Pure Land Buddhist Teacher Training runs inside a Tibetan Buddhist lineage. Authorization comes from the lama, not from an external accreditation body. Graduates can teach what the lineage authorizes them to teach: typically introductory practice, study programs, and certain practices for which they have received formal transmission. The credential is meaningful inside the lineage, not as a generic mindfulness teaching license.
How much practice should you have before applying?
Substantial Tibetan Buddhist practice, often including completed or in-progress ngondro, regular study and practice under a qualified lama, and (depending on the lineage) attended retreats and received the relevant empowerments. The teacher path is not open to recent beginners.
How is the program delivered, and what is the time commitment?
Pure Land Buddhist Teacher Training is delivered in a residential, in-person format over Multi-year. Programs at this length expect personal practice time well beyond the published contact hours. Trainees should plan on additional reading, daily personal practice, supervised teaching hours, and (in most pathways) at least one silent retreat segment.
How does it compare to other programs in this tradition?
Tibetan teacher pathways differ sharply by school and by lineage. FPMT (Gelug), Rigpa (Nyingma), Shambhala/Open Heart Project, Sakya, and the various Kagyu shedras each have their own curriculum and authorization process. These programs are not interchangeable; a teacher trained in one lineage usually cannot teach the practices of another.
LocationQueensland, Australia
CountryAustralia
TraditionTibetan
FormatIn-person
DurationMulti-year
Estimated costVaries
About Tibetan credentials: Tibetan Buddhist teacher development is lineage-based. The teacher-student relationship is central and may span many years.
Last reviewed: April 2026 · Information may change — always verify with the program directly.

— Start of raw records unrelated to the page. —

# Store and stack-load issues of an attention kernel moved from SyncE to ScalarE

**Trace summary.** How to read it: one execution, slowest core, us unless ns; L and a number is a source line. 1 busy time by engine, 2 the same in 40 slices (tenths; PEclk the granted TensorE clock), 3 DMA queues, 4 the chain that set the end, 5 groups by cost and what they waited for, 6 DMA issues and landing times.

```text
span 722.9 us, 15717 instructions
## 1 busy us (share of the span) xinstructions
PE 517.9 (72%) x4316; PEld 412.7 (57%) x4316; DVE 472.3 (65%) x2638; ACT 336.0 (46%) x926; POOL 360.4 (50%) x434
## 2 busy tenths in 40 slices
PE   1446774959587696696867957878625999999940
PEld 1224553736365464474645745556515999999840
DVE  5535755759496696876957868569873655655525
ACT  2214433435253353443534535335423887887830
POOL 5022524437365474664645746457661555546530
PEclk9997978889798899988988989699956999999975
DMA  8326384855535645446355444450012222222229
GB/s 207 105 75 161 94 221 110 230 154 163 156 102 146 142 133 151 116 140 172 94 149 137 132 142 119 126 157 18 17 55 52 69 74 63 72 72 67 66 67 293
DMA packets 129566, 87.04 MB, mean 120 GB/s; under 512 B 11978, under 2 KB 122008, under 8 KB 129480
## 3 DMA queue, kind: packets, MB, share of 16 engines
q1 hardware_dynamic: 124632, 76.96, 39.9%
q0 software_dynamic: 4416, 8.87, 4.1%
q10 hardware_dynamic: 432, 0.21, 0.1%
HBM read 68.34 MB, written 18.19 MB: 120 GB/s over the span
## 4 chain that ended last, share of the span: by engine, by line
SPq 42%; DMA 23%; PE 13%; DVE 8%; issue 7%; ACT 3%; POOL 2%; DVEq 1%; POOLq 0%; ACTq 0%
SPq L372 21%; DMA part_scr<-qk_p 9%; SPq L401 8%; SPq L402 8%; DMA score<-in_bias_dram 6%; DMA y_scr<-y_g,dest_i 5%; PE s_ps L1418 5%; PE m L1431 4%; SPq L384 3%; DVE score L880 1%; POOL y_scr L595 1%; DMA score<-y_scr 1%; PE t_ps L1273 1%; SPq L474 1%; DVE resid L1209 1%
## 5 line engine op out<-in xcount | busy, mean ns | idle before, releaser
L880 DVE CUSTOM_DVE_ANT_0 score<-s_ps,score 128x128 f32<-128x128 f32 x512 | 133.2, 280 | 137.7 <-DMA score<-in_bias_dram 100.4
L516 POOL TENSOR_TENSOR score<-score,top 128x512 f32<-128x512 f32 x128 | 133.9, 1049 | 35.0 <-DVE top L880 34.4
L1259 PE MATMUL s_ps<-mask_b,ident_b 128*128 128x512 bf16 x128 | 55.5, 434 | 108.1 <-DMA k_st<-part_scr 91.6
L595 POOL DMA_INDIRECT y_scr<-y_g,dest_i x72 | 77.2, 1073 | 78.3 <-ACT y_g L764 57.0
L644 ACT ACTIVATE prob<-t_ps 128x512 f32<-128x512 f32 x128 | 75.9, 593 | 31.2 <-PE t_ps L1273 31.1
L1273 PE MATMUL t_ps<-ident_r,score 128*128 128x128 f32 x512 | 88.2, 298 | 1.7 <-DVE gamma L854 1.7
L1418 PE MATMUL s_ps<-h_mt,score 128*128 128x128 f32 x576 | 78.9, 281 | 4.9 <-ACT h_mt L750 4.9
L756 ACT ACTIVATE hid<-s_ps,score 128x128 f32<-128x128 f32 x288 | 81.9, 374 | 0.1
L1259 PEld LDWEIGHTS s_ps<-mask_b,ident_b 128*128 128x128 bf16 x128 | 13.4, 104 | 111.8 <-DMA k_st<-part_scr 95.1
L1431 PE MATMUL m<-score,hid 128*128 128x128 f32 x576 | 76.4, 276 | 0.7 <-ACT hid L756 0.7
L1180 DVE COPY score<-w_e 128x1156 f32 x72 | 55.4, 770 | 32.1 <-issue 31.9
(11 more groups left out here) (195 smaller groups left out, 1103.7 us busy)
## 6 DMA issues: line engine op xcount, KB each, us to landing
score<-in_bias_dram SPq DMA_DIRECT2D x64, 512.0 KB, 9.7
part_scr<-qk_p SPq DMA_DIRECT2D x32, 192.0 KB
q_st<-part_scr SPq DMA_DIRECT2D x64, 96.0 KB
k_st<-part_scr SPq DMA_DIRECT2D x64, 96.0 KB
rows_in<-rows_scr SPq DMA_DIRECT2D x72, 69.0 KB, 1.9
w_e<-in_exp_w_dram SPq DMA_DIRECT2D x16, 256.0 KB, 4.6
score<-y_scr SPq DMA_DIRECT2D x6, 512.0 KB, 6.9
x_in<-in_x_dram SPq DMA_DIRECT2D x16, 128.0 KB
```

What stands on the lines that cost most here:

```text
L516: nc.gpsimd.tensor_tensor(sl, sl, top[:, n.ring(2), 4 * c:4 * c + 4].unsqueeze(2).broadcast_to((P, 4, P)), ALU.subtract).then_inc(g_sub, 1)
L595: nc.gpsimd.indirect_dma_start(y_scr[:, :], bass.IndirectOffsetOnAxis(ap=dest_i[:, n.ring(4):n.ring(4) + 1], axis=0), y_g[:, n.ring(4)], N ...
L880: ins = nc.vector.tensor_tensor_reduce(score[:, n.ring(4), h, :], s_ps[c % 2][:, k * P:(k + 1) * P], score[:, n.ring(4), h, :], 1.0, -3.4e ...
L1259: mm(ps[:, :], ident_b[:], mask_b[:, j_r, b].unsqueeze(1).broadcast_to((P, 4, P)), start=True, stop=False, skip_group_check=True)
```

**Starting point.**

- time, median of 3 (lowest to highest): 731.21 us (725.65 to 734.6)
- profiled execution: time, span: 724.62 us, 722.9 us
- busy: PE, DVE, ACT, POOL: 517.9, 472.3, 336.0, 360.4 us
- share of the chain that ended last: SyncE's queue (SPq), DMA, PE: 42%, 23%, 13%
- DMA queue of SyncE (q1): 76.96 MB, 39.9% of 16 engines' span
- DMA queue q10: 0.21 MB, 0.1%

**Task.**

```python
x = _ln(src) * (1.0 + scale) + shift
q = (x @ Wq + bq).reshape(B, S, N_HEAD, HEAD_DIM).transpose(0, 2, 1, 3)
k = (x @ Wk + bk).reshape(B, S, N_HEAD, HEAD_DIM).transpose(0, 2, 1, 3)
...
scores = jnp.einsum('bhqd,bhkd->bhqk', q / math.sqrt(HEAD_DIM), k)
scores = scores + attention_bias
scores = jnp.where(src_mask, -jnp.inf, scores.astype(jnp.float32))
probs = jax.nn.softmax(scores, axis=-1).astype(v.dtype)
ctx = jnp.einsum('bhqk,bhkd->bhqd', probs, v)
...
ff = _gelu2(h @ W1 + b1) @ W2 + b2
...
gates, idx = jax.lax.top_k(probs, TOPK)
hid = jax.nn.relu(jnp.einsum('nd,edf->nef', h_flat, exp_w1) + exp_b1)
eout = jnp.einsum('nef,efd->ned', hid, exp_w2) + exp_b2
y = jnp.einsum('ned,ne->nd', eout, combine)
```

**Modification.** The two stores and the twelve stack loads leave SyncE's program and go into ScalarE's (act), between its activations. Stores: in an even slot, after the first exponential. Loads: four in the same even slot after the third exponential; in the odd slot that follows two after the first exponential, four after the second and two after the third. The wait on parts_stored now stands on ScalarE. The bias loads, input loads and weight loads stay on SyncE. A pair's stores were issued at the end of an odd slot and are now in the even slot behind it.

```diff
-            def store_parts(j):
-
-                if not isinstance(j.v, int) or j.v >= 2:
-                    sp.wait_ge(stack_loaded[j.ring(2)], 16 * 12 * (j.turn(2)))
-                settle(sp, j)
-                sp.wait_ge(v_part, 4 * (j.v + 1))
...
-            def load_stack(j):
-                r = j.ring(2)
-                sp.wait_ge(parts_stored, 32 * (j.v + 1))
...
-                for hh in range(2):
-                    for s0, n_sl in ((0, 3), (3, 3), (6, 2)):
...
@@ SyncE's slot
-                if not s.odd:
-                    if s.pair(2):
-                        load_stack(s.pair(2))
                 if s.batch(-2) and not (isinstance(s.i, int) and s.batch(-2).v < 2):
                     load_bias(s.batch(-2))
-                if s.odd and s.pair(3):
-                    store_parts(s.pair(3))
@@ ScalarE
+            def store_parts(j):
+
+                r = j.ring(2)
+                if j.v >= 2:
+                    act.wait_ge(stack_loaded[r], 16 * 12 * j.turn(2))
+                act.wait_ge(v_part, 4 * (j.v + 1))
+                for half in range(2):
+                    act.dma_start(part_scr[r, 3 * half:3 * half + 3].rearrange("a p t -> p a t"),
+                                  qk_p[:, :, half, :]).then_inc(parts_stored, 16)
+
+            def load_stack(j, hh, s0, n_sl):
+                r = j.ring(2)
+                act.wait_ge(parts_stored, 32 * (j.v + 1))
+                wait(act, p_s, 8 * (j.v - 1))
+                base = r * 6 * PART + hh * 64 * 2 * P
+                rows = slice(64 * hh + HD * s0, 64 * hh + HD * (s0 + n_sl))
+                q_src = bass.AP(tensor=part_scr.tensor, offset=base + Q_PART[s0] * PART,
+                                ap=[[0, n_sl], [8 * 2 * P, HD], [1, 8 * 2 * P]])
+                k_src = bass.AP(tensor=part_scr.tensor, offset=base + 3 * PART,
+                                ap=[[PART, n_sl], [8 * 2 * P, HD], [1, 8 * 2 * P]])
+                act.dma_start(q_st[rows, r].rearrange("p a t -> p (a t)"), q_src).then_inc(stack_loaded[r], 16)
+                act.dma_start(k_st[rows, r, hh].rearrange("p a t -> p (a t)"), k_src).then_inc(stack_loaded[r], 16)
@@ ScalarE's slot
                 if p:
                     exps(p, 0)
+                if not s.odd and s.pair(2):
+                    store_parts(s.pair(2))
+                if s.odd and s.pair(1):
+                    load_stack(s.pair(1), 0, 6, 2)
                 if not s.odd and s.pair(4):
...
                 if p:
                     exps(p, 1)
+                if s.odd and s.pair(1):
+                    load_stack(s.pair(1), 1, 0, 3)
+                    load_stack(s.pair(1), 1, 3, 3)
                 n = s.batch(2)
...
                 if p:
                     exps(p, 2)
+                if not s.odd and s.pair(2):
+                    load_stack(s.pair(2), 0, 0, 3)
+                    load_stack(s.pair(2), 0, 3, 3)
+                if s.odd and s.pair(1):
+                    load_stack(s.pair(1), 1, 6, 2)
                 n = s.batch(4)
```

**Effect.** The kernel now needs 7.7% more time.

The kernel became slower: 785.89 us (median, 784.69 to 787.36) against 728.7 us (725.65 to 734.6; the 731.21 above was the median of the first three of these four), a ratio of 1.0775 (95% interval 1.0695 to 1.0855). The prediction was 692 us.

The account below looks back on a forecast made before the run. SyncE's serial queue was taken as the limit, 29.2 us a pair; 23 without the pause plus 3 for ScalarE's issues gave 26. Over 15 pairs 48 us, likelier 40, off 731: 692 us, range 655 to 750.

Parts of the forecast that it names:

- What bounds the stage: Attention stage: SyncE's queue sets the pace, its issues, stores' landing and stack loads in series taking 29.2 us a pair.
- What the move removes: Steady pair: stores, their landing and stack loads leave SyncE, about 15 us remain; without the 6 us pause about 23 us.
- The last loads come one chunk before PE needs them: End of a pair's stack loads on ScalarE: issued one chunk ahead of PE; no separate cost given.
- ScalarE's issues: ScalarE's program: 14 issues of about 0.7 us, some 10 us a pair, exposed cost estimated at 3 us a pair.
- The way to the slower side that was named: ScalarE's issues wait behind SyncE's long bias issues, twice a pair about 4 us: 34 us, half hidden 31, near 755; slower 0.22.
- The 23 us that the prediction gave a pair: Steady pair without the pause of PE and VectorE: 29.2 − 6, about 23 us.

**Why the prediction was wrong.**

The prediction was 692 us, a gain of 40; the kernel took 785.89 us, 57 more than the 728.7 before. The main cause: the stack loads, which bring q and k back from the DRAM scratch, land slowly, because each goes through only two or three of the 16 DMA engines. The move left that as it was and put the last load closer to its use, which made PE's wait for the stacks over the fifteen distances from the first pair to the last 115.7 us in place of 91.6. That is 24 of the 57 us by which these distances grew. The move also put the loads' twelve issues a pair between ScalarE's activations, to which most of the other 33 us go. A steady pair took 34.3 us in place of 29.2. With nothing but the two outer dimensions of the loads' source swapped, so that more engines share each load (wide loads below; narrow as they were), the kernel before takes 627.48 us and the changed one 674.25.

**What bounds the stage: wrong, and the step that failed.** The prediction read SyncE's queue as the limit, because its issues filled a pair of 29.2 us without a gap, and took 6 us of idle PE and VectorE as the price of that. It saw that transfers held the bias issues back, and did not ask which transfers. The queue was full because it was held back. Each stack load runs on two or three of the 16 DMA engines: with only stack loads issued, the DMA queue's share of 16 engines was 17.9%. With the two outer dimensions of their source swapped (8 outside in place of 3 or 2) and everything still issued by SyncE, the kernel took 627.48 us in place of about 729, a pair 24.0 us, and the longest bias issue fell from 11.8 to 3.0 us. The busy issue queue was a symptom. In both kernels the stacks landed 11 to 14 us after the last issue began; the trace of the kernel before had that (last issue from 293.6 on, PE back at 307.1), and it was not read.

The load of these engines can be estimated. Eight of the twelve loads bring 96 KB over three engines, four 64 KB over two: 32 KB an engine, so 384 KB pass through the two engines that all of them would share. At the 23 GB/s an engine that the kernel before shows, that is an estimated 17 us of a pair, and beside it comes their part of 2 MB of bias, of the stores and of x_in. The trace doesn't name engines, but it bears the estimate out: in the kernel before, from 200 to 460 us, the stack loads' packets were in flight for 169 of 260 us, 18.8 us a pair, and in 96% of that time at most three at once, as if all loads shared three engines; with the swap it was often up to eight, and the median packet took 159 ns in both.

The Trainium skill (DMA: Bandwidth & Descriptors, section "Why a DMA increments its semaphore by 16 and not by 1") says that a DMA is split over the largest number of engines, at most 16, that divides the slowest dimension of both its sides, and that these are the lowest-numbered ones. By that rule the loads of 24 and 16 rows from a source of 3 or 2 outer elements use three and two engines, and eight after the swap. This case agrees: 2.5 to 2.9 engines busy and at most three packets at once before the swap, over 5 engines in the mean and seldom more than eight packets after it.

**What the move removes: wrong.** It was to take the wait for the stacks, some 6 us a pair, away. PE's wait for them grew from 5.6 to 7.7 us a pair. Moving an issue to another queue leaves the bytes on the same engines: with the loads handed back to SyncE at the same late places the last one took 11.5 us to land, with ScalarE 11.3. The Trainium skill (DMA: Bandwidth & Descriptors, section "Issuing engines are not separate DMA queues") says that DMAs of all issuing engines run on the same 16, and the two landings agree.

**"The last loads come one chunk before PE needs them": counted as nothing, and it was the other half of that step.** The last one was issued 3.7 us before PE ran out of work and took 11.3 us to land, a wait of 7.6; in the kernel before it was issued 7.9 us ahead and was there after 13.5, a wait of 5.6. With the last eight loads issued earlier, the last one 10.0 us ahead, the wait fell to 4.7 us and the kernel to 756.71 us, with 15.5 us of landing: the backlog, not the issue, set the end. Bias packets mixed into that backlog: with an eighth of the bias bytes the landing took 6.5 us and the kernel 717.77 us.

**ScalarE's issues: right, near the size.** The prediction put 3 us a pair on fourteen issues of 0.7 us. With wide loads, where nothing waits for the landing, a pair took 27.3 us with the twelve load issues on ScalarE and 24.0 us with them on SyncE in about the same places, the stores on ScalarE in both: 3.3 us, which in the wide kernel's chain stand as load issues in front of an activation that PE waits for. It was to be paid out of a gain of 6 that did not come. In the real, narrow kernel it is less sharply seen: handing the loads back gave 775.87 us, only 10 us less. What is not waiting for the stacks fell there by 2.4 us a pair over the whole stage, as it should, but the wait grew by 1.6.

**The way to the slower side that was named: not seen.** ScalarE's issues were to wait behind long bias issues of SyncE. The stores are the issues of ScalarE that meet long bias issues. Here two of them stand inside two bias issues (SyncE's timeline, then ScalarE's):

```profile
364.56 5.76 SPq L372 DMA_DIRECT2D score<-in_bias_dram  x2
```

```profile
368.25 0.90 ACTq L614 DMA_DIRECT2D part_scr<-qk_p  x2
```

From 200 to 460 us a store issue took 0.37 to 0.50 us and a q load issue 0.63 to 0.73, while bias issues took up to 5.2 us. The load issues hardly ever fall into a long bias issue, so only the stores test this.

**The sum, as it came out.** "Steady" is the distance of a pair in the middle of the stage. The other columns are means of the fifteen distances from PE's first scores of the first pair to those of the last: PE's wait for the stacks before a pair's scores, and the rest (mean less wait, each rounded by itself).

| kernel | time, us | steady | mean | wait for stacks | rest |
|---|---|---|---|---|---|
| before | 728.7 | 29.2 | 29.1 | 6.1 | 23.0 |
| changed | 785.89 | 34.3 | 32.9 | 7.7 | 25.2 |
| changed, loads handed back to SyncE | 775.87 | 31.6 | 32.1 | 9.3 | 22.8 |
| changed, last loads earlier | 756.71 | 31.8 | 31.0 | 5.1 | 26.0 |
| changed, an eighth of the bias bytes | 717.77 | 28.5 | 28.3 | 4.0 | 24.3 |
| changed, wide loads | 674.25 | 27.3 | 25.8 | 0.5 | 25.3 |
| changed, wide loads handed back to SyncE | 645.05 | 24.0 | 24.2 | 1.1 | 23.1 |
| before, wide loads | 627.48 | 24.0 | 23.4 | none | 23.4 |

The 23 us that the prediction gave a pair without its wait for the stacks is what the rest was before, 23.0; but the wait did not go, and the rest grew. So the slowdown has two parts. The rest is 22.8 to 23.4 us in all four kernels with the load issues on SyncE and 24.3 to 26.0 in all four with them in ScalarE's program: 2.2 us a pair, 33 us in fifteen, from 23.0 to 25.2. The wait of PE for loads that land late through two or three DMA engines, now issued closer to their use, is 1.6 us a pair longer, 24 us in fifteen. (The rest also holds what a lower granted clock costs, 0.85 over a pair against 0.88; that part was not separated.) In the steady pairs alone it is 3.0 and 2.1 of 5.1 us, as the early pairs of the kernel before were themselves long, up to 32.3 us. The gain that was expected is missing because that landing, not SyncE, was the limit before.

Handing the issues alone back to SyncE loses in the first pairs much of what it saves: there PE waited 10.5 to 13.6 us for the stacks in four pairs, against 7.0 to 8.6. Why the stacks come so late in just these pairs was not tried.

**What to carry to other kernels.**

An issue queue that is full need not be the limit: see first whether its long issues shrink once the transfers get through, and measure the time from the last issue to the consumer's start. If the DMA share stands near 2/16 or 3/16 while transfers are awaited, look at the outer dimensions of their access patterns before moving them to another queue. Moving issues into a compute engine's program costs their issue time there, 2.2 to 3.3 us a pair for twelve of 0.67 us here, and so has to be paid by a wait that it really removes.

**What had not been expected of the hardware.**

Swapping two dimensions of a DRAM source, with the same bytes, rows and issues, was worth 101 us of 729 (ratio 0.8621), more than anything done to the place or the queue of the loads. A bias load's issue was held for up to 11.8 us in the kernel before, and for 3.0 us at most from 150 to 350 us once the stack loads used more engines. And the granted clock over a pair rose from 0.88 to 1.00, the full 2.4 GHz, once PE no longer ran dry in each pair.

OMP is not affiliated with this program and receives no commission. This listing is maintained as an independent research resource.
Independent research: Online Meditation Planet maintains this database without affiliation to any training program, lineage, or certifying body. We receive no commissions or fees from listed programs. Pricing and program details change — always verify current information directly with the program before making decisions.